A 13-kernel suite tied to a real model is the smallest benchmark that catches these mistakes. It also lets vendors compare backends honestly: every backend in §9.8 sees the same Rust source, the same shapes, and the same memory-traffic budget.


9.11 Key Takeaways

  1. One Rust source, four production accelerators measured end-to-end. 168.9 tok/s on Ascend 910B2, 162.9 on Google TPU v2-8, 91.7 on Apple M2 Max, 53.7 on NVIDIA T4 — all from the same 13-kernel tile_kernels.rs, compiled through different mlir_to_<target> backends. The backends range from 1,571 LOC (SPIR-V) to 11,383 LOC (mlir_to_cpp), so targeting a new vendor is a bounded engineering exercise, not a research project.

  2. 45.6× over CPU reference on 910B2, 2.47× over the aclnn-only baseline. The Ascend path demonstrates that a safety-first Rust kernel toolchain does not give up performance: the headline is set by a compiler-generated kernel pipeline, not by hand-written AscendC.

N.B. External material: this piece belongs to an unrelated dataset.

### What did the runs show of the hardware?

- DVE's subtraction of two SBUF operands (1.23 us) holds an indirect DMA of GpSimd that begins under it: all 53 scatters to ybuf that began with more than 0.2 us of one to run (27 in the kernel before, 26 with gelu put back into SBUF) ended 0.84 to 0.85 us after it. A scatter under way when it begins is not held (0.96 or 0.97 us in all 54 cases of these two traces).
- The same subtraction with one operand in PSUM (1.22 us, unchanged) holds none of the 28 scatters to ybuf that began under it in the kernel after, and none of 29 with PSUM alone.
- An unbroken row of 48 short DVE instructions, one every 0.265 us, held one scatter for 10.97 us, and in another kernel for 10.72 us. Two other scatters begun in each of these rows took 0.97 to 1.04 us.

  3. The Metal codegen path beats hand-tuned MLX on decode. 91.7 vs ≈ 88 on M2 Max and 33–35 vs 32 on M4. Apple’s engineers hand-tuned MLX against Apple’s own hardware; ascend-rs produces competitive output from Rust source written for a different vendor.

  4. TPU Pallas cross-validation at 0.98× native JAX, 16/16 greedy-token parity with HF. The cleanest evidence that the Rust → MLIR → Pallas path is producing sound kernels, not numerically approximate ones.

  5. Microbenchmarks lie about full-pipeline performance. Two optimisations measured in isolation as wins (caching, fusion) regressed the full decode path by 5–13 tok/s on M2 Max. Suite-level measurement is the only way to catch this.